*REQUIRED WORK*. What is the number of lines in the data that contain "return"? Nothing besides that number, please.

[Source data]
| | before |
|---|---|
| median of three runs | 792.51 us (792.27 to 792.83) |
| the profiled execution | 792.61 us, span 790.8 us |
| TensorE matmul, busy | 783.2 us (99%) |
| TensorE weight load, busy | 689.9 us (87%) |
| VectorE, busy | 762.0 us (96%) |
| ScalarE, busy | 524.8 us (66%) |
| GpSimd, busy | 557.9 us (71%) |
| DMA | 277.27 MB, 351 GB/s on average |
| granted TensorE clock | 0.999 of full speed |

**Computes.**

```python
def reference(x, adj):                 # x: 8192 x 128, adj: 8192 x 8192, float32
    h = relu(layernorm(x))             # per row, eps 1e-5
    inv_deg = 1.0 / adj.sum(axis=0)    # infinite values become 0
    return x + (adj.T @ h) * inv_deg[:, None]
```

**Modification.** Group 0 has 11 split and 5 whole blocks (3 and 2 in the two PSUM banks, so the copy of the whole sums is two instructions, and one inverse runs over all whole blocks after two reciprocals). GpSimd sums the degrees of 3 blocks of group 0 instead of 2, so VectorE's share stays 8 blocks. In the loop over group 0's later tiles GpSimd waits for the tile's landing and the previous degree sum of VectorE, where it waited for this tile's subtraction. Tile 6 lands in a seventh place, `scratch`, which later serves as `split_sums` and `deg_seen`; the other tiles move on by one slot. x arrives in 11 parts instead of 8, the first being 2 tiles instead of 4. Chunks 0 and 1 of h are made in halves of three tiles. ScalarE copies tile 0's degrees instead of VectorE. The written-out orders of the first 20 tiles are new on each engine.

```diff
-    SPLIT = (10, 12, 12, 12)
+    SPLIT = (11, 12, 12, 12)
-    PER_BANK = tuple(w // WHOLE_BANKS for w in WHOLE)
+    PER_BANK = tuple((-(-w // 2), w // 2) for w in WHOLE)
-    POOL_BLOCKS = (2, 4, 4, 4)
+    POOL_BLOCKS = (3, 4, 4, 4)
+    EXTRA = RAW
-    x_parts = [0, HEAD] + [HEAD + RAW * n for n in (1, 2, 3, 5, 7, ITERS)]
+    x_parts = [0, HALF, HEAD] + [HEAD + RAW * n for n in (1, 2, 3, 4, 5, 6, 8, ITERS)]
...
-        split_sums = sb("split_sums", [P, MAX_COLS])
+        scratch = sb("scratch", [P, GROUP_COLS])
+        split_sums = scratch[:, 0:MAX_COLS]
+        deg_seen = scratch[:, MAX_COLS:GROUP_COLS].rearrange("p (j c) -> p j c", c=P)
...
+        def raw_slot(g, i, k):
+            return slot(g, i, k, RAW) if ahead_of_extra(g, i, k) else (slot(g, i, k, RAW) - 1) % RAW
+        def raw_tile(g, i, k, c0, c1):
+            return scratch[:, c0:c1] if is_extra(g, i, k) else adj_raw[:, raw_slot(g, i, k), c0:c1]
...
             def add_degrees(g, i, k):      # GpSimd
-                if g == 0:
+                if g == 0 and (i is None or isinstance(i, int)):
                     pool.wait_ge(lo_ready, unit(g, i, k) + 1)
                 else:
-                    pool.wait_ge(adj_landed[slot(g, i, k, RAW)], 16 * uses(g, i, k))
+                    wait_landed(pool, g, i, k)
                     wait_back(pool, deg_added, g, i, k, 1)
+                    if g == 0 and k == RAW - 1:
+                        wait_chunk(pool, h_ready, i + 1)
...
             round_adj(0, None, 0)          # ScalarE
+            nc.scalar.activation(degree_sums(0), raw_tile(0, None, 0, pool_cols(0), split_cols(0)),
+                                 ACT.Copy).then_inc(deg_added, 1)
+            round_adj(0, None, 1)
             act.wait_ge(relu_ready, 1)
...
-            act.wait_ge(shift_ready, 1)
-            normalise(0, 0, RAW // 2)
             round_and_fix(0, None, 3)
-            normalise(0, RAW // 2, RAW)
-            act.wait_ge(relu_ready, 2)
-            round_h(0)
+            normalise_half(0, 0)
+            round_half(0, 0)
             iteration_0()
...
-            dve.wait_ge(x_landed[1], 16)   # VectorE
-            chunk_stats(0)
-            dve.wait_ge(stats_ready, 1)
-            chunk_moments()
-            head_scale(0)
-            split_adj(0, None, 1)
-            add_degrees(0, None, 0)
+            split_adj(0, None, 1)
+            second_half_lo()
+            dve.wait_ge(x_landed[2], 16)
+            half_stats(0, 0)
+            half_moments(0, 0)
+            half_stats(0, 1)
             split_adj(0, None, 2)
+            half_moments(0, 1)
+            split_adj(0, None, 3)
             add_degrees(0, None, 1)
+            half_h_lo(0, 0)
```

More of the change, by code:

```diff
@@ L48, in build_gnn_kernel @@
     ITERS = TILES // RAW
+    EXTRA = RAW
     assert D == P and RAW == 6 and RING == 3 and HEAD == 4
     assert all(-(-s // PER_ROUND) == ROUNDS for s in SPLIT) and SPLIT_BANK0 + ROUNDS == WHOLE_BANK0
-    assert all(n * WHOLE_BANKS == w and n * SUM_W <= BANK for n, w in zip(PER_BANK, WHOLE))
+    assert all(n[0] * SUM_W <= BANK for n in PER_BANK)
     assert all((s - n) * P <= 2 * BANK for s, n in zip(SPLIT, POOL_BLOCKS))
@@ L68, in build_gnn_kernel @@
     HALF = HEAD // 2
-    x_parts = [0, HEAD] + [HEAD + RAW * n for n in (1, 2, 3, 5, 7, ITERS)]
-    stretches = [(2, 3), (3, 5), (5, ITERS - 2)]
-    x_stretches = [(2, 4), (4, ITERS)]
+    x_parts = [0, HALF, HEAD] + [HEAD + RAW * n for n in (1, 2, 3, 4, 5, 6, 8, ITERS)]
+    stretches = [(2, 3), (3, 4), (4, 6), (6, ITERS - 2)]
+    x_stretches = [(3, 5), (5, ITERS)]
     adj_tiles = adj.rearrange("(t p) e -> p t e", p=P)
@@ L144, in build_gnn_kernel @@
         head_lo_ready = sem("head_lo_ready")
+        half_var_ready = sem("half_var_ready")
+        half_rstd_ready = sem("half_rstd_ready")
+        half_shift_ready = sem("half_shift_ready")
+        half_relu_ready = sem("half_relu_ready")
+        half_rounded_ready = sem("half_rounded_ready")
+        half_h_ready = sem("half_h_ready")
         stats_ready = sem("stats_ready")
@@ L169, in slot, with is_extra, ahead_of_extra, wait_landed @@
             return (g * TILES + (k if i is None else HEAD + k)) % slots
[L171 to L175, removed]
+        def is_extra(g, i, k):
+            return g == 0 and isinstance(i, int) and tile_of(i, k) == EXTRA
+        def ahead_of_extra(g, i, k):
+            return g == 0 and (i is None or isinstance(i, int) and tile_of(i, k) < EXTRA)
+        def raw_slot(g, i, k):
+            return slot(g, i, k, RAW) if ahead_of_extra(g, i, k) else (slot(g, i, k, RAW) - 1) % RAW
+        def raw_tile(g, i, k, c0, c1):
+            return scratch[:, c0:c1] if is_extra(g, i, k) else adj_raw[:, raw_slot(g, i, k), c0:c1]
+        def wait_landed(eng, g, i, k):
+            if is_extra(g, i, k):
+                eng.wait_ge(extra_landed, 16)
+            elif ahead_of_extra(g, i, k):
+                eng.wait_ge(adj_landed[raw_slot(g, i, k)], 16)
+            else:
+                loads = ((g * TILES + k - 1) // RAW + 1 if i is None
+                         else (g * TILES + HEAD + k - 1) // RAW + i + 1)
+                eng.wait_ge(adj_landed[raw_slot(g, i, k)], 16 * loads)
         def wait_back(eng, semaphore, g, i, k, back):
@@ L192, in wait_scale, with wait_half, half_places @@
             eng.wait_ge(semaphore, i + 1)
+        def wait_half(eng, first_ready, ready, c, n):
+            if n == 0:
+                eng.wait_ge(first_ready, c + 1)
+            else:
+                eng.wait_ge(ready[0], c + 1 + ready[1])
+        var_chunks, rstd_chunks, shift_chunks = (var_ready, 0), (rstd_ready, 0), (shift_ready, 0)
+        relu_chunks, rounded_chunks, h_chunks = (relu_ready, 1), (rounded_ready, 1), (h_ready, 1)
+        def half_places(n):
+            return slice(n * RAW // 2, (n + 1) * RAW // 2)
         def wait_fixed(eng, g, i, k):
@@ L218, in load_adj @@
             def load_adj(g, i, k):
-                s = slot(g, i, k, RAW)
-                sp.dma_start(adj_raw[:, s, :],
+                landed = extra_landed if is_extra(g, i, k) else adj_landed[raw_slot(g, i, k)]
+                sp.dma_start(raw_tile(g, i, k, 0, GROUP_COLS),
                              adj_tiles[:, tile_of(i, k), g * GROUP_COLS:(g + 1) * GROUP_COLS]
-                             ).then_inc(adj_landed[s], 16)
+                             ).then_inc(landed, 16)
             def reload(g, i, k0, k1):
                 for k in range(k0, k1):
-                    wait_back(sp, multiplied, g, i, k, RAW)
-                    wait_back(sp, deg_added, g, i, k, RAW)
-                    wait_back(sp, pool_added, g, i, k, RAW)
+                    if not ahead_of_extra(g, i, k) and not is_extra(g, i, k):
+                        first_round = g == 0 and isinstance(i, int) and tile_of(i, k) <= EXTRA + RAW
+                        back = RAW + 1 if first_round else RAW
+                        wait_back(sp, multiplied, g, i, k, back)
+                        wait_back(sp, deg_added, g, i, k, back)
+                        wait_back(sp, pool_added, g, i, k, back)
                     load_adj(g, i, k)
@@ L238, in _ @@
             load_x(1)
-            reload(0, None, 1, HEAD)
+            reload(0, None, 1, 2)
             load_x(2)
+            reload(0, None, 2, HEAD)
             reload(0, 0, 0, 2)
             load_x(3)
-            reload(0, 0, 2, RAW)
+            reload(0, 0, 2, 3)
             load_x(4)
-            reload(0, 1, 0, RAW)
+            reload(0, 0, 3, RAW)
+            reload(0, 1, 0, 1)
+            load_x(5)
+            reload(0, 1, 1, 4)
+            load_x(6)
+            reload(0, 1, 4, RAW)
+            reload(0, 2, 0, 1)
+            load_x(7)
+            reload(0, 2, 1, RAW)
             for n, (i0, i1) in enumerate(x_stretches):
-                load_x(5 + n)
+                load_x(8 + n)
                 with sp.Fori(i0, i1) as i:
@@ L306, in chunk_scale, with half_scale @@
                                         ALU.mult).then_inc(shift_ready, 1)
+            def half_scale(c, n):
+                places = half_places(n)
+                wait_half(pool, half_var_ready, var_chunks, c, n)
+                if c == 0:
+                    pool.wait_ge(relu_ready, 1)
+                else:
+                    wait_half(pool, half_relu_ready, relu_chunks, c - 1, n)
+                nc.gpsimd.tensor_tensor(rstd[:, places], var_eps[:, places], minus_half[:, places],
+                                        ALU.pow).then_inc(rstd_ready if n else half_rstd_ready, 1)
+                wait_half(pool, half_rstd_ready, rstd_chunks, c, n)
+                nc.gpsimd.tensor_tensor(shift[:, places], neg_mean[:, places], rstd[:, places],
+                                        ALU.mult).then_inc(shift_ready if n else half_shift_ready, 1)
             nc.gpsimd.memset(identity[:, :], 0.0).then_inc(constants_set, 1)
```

*RESPONSE TO THE EXERCISE*. 9